So I want to differentiate $f(\beta) = (\vec{y} -X\beta)^T(\vec{y} -X\beta)$ using the product rule. Here:
- $\vec{y}$ is an $n \times 1$ vector
- $X$ is an $ n \times p$ matrix
- $\beta$ is a $p \times 1$ vector
In particular, say I just want to expand the original expression like this: $$f(\beta) = (\vec{y} -X\beta)^T(\vec{y} -X\beta) = (\vec{y}^T -\beta^TX^T)(\vec{y} -X\beta).$$
Then, I want to just apply the product rule $$\frac{\mathrm{d}f(\beta)}{\mathrm{d}\beta} =-X^T(\vec{y} -X\beta) - (\vec{y}^T -\beta^TX^T)X = $$ $$ = -X^T\vec{y} + X^TX\beta-\vec{y}^TX+\beta^TX^TX =$$ $$= -X^T\vec{y}+X^TX\beta-(X^T\vec{y})^T + (X^TX\beta)^T.$$
But this doesn't work because the first two terms have dimensions $p \times 1$, while the last two have dimensions $1 \times p$. I know I should be able to combine the terms, so what exactly goes wrong in a derivation like this.

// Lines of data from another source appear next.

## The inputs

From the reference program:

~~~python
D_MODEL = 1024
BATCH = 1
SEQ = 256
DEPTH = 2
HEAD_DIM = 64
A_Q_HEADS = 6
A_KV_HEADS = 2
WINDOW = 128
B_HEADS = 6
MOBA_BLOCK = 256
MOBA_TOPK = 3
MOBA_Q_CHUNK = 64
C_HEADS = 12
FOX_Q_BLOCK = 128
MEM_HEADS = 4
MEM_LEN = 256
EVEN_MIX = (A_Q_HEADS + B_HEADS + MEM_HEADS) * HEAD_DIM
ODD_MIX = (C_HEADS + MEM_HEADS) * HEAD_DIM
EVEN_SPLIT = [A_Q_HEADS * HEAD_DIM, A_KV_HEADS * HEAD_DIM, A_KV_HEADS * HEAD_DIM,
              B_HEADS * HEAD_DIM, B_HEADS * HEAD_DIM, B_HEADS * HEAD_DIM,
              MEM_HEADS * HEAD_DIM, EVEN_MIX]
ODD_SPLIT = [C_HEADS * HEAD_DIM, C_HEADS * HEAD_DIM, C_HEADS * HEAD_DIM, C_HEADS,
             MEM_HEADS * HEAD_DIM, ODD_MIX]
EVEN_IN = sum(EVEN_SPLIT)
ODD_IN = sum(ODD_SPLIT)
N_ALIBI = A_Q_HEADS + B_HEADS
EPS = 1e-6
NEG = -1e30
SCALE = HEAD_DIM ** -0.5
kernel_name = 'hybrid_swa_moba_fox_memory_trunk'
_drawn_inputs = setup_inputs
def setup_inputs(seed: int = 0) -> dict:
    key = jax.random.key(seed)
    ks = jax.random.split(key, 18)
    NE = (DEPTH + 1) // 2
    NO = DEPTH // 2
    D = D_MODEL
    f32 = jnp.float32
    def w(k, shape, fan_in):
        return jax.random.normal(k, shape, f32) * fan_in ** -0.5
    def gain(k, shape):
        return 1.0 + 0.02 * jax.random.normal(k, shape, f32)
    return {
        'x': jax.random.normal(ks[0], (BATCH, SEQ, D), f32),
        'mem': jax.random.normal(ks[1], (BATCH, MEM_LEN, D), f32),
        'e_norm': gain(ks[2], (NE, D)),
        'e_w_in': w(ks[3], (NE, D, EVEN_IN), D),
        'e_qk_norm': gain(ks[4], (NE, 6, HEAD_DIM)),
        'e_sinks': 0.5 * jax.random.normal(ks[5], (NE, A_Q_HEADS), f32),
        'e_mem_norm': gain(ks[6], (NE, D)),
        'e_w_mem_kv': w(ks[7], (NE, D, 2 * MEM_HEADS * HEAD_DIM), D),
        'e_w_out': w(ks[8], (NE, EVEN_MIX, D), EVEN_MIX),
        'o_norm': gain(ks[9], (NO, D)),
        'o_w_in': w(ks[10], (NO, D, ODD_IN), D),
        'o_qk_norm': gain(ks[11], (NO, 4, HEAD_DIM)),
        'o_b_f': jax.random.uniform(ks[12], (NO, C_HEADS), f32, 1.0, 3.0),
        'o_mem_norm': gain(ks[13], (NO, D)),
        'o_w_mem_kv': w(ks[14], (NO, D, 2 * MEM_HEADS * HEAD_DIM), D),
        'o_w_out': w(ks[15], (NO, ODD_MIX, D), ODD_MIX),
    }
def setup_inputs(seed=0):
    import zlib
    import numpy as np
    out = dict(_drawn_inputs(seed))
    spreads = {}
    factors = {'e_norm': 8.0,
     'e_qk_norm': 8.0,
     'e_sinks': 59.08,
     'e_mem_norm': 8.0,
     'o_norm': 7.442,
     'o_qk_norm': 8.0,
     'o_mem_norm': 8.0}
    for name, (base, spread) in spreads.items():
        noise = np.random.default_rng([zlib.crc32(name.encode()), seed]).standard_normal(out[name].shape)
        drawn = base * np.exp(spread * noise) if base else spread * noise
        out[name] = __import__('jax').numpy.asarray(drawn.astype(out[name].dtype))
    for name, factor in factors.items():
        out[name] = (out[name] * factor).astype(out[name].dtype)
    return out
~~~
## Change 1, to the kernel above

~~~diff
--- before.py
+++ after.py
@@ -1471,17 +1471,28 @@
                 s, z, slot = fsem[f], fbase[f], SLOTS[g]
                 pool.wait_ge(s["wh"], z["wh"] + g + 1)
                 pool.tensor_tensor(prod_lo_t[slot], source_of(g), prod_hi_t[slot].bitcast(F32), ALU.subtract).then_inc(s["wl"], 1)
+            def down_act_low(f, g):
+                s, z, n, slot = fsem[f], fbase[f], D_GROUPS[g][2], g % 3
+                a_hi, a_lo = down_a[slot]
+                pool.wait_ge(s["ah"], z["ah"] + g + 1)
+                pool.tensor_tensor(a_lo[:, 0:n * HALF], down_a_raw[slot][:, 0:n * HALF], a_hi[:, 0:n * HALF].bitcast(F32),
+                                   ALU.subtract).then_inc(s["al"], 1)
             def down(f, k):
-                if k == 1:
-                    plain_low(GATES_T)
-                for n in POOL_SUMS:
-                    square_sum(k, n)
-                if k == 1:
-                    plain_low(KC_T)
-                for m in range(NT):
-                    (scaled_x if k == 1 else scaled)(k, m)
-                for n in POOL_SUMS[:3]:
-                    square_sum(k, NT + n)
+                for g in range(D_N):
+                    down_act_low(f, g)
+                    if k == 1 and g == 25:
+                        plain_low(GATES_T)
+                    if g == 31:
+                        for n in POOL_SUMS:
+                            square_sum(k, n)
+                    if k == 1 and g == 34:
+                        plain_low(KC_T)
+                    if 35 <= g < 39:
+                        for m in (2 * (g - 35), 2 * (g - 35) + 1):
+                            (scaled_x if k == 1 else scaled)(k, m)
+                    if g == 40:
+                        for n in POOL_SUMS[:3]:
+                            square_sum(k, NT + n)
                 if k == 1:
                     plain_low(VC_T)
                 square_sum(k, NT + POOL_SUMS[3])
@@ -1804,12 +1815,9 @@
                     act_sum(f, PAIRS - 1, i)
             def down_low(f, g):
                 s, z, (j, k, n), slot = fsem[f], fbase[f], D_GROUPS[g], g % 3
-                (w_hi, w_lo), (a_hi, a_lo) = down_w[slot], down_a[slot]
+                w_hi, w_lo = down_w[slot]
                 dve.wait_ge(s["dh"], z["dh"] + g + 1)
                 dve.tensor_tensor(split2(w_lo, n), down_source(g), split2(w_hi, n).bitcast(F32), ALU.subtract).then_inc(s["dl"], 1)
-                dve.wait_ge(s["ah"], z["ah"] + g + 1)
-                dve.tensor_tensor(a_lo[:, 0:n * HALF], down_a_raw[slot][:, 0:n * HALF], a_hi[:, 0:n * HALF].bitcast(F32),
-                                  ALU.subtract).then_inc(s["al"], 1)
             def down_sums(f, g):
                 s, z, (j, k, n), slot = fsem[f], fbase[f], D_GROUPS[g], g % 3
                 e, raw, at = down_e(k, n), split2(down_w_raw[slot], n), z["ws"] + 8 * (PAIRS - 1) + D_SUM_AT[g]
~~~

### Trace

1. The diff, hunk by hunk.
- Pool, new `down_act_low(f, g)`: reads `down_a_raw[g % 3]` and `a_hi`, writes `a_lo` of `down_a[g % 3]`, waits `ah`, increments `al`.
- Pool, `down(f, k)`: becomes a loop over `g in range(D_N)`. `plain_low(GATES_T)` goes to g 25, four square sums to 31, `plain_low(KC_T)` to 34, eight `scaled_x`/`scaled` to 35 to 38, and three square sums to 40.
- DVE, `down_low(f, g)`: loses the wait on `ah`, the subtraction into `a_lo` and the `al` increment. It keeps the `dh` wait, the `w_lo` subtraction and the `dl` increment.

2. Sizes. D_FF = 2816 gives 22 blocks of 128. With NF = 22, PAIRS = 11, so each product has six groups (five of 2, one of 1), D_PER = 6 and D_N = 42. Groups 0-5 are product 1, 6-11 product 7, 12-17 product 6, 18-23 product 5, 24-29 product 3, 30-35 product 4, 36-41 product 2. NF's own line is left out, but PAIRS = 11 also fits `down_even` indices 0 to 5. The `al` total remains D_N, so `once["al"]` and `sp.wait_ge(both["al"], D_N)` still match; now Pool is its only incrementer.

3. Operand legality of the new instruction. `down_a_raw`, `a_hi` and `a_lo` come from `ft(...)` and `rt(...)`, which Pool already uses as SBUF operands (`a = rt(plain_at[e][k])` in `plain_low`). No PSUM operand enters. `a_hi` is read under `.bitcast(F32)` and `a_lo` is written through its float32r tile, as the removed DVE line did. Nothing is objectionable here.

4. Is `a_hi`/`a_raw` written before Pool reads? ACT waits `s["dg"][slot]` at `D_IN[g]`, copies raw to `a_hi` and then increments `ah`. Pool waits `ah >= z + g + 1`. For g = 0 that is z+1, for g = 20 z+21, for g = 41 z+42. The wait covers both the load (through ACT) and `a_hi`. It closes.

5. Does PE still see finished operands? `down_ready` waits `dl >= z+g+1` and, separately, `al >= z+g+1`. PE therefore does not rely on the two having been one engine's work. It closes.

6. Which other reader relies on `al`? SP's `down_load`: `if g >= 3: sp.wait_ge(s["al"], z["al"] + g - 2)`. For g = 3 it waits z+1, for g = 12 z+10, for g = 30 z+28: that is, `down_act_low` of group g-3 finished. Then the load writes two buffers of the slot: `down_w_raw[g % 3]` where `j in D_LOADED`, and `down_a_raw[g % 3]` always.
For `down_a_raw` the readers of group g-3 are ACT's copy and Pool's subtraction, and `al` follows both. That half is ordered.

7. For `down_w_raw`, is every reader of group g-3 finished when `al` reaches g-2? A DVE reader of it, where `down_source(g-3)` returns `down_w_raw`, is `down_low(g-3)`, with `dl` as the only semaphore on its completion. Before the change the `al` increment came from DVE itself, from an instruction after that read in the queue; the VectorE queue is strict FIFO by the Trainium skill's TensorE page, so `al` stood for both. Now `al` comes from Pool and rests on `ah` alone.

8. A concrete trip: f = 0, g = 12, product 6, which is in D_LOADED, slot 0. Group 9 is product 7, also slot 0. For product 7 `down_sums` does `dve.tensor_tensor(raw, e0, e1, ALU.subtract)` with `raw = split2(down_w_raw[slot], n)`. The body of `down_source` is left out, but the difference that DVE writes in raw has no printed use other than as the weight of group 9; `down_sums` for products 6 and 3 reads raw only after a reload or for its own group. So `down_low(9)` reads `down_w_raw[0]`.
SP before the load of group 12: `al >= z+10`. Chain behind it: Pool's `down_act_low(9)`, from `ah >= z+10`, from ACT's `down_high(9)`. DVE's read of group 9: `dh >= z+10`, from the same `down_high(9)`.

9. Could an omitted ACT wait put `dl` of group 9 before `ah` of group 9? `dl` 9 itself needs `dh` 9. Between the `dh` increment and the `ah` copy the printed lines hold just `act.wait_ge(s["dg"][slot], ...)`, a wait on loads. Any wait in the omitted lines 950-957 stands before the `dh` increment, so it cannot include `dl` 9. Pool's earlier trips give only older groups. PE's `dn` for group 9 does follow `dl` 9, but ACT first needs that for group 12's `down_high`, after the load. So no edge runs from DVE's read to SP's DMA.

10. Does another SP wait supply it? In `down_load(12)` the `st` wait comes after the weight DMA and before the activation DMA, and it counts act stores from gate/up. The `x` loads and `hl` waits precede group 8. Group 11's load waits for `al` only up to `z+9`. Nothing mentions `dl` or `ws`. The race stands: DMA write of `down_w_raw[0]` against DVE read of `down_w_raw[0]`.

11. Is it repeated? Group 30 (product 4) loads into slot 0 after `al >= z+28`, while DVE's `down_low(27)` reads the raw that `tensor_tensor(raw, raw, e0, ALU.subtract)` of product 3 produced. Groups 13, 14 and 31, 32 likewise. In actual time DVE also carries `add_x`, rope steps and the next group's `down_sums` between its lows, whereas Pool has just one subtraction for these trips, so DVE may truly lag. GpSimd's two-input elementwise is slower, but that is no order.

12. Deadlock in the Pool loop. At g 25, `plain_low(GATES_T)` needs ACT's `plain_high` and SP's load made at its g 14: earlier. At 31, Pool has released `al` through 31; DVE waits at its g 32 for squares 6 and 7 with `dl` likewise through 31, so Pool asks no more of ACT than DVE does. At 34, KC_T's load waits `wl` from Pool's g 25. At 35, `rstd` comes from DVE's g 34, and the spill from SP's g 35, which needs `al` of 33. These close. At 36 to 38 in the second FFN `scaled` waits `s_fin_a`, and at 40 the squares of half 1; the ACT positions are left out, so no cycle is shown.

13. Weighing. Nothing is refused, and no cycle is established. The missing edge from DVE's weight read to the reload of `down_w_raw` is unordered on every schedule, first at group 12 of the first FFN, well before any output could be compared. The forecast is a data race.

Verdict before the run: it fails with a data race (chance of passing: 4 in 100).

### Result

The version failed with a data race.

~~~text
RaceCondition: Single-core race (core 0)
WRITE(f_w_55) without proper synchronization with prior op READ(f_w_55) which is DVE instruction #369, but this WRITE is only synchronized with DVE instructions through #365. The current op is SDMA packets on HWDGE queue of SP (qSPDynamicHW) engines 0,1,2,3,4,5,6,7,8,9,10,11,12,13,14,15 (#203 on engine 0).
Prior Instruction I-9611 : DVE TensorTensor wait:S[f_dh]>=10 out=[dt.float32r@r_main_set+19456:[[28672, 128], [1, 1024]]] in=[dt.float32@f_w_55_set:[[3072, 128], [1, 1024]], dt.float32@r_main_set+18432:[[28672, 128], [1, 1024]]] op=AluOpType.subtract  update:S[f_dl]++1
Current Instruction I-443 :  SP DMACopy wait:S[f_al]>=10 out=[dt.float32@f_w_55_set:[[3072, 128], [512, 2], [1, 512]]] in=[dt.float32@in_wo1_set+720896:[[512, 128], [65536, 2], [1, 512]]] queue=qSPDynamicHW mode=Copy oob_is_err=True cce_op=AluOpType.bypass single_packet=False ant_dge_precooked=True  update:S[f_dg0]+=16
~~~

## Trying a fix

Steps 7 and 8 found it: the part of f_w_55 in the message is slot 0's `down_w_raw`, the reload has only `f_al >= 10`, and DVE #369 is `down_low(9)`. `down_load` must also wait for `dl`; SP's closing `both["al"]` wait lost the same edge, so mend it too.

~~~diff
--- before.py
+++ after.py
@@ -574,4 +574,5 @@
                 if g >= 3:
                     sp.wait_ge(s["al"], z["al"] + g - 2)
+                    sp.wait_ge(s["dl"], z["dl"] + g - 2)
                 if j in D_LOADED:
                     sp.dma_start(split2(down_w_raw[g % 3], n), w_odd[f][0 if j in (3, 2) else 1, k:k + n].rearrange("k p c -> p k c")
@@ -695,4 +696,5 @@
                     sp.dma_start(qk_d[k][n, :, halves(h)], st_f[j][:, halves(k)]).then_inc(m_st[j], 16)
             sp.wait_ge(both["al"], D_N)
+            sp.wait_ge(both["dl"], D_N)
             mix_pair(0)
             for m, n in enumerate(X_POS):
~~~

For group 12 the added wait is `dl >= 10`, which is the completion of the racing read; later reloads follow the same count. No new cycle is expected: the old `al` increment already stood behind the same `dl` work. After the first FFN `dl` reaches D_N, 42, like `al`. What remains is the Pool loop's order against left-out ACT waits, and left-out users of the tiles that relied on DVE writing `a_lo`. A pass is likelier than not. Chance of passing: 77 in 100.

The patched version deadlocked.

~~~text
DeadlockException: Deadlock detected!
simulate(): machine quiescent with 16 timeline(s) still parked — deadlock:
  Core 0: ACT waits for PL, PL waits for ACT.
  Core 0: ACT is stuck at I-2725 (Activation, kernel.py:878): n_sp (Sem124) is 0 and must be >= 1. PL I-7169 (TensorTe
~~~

Note that I don't want to expand the original expression further and then take the derivative; I've seen it done that way, but I really want to figure out why this doesn't work, i.e. what rule I'm missing. Also, I know I could just use the chain rule and the fact that $$\frac{\mathrm{d}}{\mathrm{d}x} x^T x = 2x^T,$$ but I still want to figure out why the product rule doesn't work in the naive way I wanted to do it above.
edit: Hmm, is it because the derivative is a function that acts on a vector in this case? So that if we call that vector $\vec{z}$, we would get
$$f'(\beta) \vec{z} = -(X\vec{z})^T(\vec{y} -X\beta) - (\vec{y}^T -\beta^TX^T)(X \vec{z}) = $$ $$ = -\vec{z}^TX^T\vec{y}+\vec{z}^TX^TX\beta-\vec{y}^TX\vec{z} + \beta^TX^TX\vec{z}.$$
But then because these are scalar quantities, we have
$$-\vec{z}^TX^T\vec{y} = (-\vec{z}^TX^T\vec{y})^T = -\vec{y}^TX\vec{z} \text{, and}$$ $$ \vec{z}X^TX\beta = (\vec{z}^TX^TX\beta)^T = \beta^TX^TX\vec{z}.$$
So what I wrote above would be perfectly correct, it's just that I could simplify it further this way by taking into account what the derivative is and how it acts?
Consider a scalar function of two real vectors and calculate its differential. $$\eqalign{ f &= a^Tc \,\,= c^Ta \cr df &= a^Tdc + c^Tda \cr }$$ Now suppose you're told that $c$ is actually a function of $a$, i.e. $\,c=a.$
That's easy enough to handle. $$\eqalign{ df &= 2a^Tda\cr }$$ Now suppose you're told that $a$ itself is a function of $\beta$, i.e. $\,a=(X\beta-y)$
Again, this doesn't change things too much. $$\eqalign{ df &= 2a^TX\,d\beta \cr }$$ Now let's collect terms into a single vector $\,g=2X^Ta,\,$ substitute it into the expression, and isolate the gradient vector. $$\eqalign{ df &= g^Td\beta \cr \frac{\partial f}{\partial\beta} &= g = 2X^T(X\beta-y) \cr\cr }$$ The problem with your approach is that it assumes the existence of a rule $$ \frac{\partial(a^Tc)}{\partial\beta} = \Big(\frac{\partial a}{\partial\beta}\Big)^Tc + a^T\Big(\frac{\partial c}{\partial\beta}\Big) $$ which turns out to be false.
The correct rule is $$ \frac{\partial(a^Tc)}{\partial\beta} = \Big(\frac{\partial a}{\partial\beta}\Big)^Tc + \Big(\frac{\partial c}{\partial\beta}\Big)^Ta $$ or the transpose of this, depending on your preferred layout convention.